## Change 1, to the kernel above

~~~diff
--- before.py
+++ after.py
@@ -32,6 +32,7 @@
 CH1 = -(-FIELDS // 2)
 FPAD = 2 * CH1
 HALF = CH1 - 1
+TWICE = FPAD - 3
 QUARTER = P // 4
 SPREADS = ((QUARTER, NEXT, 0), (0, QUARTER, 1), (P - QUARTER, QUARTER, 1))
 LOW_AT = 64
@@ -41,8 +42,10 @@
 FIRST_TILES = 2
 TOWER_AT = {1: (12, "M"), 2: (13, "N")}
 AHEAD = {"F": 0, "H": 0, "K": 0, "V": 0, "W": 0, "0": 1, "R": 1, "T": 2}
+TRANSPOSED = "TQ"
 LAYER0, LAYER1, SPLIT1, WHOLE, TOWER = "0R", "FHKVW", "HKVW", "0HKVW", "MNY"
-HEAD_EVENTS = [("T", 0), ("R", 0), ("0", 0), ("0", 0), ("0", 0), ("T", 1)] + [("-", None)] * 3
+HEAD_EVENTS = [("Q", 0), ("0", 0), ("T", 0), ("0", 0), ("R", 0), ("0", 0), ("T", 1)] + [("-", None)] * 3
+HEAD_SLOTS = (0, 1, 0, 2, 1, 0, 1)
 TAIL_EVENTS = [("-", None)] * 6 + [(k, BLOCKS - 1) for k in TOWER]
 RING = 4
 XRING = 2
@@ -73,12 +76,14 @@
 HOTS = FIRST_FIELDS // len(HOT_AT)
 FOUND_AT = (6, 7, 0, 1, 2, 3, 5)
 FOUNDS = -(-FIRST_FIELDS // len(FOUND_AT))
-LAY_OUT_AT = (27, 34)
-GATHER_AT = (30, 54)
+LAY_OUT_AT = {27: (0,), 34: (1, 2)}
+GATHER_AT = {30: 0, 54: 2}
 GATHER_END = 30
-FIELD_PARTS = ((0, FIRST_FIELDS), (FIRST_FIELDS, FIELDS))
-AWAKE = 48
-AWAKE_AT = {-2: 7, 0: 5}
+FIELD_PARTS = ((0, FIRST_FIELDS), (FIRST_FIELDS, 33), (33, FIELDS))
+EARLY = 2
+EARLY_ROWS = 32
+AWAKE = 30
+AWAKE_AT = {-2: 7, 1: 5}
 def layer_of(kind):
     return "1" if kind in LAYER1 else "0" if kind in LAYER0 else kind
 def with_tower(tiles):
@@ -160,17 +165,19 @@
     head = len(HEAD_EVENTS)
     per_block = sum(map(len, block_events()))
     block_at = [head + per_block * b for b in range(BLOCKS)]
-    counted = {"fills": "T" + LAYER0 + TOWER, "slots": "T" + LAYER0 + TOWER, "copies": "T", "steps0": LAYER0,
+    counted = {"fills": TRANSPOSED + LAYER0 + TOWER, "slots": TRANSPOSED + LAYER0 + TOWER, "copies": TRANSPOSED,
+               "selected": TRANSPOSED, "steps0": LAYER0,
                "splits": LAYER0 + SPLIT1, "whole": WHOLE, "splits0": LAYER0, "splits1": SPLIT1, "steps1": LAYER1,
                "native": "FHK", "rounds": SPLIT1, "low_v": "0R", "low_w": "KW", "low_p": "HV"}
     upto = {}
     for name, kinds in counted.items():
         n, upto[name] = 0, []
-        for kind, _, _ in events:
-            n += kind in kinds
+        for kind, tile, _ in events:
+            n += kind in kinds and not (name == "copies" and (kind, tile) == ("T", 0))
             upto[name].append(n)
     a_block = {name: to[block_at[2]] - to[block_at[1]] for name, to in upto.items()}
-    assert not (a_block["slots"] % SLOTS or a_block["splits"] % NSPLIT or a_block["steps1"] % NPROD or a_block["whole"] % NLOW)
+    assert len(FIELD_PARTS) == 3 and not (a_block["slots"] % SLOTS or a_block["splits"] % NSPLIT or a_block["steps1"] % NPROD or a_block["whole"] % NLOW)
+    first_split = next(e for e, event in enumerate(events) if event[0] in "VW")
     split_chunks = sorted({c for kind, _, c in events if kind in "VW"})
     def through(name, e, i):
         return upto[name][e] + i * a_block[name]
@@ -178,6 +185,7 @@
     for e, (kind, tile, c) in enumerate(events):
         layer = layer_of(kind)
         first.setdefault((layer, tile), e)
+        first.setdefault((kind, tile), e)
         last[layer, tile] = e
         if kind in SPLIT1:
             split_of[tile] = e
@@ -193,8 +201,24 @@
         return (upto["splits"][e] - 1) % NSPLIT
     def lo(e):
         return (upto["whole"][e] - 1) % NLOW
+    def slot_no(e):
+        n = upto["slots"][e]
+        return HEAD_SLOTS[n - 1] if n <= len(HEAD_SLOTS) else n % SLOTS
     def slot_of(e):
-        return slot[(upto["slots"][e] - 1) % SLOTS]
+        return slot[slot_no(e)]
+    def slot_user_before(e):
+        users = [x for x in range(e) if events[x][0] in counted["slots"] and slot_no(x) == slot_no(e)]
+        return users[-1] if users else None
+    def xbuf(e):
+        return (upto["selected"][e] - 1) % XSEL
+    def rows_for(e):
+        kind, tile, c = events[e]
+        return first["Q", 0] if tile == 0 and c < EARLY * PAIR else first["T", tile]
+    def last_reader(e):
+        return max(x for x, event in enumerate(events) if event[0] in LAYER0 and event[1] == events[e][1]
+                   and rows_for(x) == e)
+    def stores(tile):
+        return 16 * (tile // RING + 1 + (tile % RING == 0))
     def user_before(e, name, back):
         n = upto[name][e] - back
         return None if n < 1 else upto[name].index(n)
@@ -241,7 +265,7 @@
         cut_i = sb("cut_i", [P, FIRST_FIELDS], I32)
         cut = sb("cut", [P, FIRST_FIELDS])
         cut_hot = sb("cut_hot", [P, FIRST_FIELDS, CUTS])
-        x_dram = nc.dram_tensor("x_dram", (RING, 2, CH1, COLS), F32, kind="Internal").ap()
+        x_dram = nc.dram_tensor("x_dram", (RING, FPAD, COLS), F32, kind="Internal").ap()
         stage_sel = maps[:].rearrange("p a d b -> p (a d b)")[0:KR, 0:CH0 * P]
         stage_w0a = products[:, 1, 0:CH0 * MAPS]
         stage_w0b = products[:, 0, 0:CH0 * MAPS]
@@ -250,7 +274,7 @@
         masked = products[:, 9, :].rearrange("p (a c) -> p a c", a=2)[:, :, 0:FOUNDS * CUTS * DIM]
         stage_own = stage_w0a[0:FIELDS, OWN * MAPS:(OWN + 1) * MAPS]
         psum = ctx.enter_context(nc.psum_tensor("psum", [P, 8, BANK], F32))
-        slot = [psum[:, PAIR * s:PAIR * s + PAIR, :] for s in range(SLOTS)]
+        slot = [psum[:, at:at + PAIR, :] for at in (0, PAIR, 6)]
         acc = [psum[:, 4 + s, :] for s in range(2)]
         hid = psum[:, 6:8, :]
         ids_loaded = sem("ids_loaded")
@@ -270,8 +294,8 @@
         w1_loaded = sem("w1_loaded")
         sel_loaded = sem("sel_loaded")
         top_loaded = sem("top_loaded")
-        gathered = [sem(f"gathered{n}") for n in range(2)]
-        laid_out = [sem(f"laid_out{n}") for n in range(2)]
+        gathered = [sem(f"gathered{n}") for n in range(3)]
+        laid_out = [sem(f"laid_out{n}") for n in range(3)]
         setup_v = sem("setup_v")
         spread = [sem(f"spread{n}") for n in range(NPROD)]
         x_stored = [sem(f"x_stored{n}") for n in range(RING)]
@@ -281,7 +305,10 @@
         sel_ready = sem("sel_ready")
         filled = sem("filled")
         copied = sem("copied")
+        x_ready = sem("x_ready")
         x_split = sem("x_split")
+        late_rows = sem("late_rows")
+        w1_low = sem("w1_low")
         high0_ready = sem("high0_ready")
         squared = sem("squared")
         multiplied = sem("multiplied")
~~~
====================
• [What is expected]:
Reproduce exactly the stretch of the material above that starts at the line with "- 1) % NLOW" and ends at the line with "1) % SLOTS]", both included, and nothing else.

• [Exercise answer]:
         return (upto["whole"][e] - 1) % NLOW
+    def slot_no(e):
+        n = upto["slots"][e]
+        return HEAD_SLOTS[n - 1] if n <= len(HEAD_SLOTS) else n % SLOTS
     def slot_of(e):
-        return slot[(upto["slots"][e] - 1) % SLOTS]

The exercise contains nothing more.